Poseidone, separato da colei che amava, è stato relegato negli abissi del mare dagli dei e dimenticato dagli uomini. A volte però ritorna. Ed è terremoto.  Perché Lei non c’è più.  A Gea, Phytò e Vacuna – così lo scuotitore la chiamava – sono stati dati altri nomi e ascritti altri amanti.  Ma nessuna di loro è più stata felice. A Demetra Ade ha rapito la figlia Core e portata negli inferi; Apollo ha ucciso la Pitonessa raccontando che l’aveva fatto per amore della giusta Temi; Vacuna è diventata la Vittoria di Marte, una dea vacua come il suo nome, scomparsa. Proprio dal centro d’Italia, la provincia di Rieti, duramente colpita dal sisma tellurico.

Una terra senza dee è una terra senza amore, dove uomini che si credono dei cercano di possedere quanto più possibile.

Una spiegazione bisogna darsela dell’ennesimo terremoto che devasta il nostro Paese ed io non posso che guardare agli dei. Sono state dette molte cose degli dei: chi era il signore di un luogo, chi era la colpa di una calamità naturale. Gli uomini non conoscevano colpe, subivano i capricci degli dei. Ma un giorno questi capricci sono diventati umani perché gli uomini hanno incominciato ad imitare gli dei. E non si è saputo più chi fosse il grande manovratore del Tutto. Si è inventato il capro espiatorio.

Per il terremoto dell’Aquila del 2009 è stato processato Enzo Boschi, all’epoca presidente dell’Istituto nazionale di geofisica e vulcanologia. Avrebbe dovuto allertarci dell’ira di Poseidone. Come se potessimo prevedere le azioni divine. Semmai dovremmo controllare meglio quelle umane: se quando si costruisce siano rispettate le norme antisismiche, se un appalto non sia stato predisposto per favorire una determinata impresa in cambio di una bustarella, se sia etico nell’edilizia pubblica il criterio del massimo ribasso. Ora si fanno i conti e secondo il Tg di Rai 2 di venerdì 26 agosto il costo dei terremoti, dall’inizio del secolo scorso, è stato di 150 miliardi di euro. Quasi la stessa cifra servirebbe per mettere in sicurezza gli edifici pubblici e privati italiani. Da più parti – scioccamente – ci si chiede perché non l’abbiamo fatto.

Forse invece che a Pantalone, potevamo mandare il conto a Poseidone. Dove – scusate – si sarebbe trovata questa cifra?

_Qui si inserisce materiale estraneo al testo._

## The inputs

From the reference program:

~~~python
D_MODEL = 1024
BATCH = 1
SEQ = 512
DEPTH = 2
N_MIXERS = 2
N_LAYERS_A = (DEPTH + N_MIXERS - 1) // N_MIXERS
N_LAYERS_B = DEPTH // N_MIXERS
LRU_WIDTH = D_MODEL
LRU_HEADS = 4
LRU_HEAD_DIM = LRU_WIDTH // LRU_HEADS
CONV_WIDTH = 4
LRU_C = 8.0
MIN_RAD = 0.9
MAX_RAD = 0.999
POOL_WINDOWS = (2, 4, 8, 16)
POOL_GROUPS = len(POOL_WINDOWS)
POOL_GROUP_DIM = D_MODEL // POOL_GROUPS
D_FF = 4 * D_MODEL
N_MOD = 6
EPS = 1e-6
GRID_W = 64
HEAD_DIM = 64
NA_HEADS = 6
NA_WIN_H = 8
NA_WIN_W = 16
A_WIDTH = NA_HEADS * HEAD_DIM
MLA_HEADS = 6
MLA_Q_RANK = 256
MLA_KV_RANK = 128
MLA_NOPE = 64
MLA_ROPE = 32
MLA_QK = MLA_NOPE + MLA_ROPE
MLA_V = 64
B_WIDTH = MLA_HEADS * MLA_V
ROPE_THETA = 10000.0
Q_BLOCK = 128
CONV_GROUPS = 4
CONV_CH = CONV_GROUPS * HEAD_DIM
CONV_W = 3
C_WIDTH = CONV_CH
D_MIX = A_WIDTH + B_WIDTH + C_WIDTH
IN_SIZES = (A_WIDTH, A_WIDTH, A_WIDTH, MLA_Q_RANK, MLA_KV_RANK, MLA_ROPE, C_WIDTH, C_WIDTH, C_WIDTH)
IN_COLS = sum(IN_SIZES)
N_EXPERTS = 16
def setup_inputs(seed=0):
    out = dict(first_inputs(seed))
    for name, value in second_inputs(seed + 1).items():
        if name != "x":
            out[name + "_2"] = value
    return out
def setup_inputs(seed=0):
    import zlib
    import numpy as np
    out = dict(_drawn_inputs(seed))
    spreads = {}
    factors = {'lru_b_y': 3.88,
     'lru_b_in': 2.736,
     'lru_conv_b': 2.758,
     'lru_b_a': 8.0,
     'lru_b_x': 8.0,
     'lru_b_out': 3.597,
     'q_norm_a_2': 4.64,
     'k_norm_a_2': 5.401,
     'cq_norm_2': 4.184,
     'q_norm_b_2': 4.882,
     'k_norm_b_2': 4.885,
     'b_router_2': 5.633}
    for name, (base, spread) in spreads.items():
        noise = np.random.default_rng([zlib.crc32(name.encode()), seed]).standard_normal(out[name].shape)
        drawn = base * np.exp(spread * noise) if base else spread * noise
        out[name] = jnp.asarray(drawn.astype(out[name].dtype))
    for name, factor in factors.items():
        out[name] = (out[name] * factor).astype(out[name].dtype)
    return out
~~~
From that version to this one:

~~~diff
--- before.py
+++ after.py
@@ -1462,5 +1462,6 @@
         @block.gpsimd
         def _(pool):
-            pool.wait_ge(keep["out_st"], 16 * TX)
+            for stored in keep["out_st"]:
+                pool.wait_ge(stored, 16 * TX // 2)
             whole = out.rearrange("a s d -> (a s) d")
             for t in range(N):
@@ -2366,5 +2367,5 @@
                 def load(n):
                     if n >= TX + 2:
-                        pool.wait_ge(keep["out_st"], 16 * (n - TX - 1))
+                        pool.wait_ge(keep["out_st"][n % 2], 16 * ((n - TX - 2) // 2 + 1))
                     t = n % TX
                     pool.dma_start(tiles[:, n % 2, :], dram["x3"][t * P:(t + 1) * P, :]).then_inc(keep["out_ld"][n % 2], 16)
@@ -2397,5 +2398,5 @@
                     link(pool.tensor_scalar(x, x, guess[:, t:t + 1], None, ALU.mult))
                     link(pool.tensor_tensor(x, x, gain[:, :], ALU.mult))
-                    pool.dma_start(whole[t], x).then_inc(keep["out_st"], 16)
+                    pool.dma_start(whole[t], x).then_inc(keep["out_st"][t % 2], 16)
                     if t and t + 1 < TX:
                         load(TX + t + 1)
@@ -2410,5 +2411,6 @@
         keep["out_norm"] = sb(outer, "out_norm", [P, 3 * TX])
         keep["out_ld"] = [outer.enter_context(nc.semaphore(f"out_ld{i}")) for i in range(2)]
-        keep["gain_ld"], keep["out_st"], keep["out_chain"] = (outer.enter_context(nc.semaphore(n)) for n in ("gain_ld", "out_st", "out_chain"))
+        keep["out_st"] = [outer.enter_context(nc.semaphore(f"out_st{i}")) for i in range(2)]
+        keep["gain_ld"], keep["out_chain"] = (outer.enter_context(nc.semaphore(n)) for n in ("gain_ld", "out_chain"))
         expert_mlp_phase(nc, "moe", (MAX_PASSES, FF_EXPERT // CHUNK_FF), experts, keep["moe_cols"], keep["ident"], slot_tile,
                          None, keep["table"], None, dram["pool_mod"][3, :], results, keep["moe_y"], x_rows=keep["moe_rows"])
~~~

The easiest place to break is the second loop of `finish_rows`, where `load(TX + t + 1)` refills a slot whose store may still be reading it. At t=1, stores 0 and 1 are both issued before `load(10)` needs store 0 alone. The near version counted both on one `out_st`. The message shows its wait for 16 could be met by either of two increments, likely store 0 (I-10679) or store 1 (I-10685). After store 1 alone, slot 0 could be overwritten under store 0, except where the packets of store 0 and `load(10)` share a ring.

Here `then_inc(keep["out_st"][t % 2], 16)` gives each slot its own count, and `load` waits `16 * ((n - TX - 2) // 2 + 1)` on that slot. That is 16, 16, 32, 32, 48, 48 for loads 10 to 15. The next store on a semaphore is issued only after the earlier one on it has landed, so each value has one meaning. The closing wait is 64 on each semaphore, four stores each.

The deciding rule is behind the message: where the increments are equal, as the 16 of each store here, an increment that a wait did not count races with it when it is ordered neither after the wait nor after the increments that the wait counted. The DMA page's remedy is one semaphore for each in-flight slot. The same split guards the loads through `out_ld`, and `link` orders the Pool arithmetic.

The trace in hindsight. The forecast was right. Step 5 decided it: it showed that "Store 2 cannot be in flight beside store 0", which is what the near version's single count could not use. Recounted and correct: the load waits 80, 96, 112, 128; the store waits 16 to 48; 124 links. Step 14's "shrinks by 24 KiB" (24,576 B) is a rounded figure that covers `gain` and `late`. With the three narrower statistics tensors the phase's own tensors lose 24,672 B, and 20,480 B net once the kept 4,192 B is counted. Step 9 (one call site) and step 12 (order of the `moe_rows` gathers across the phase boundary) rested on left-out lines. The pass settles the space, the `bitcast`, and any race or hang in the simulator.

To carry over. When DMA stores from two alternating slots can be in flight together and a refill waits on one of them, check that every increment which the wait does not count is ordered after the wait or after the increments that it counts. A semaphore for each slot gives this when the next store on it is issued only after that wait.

Da dove sarebbe stato più urgente iniziare? O come si sarebbero potuti aprire contemporaneamente i cantieri in tutta Italia? E chi avrebbe provveduto a pagare la messa in sicurezza degli edifici privati?

Domande assurde quanto la sciocchezza delle affermazioni che si basano su conti ipotetici e depositi inesistenti.

Certo, bisognerebbe cambiare registro, cioè comportarsi tutti eticamente, così almeno gli edifici recenti verrebbero costruiti seriamente. Ma ormai le nostre generazioni non sono recuperabili. E chi insegnerà l’etica ai giovani? La vedo dura.

il cacciatore celestePoseidone, il possente toro, l’ardente cavallo, simboleggia l’emotività dell’uomo che ha tenuto sepolti i propri sentimenti. Quando la terra trema, siamo noi che tremiamo. E urliamo la sofferenza della terra, la nostra. Non siamo dei, piuttosto dovremmo capirli per capire la nostra indole, le nostre inclinazioni,  i nostri difetti. Visto che l’unica cosa che abbiamo imparato è scimmiottarli.

“Si può benissimo vivere senza dei, ma gli dei ritornano sempre”. Ecco la grande lezione celata nell’ultimo lavoro di Roberto Calasso: Il cacciatore celeste, edito da Adelphi. Ma quanti sanno cercare il significato della propria esistenza nel mito? Ci siamo dimenticati di esser stati bambini quando “l’invisibile era visibile”, come lo è stato per i nostri progenitori. Scrive Burckardt: “Il mito è il vero oceano spirituale di questo mondo”. E Calasso chiosa: “Nuotando in quell’oceano, alla fine sarà d’obbligo arrendersi”.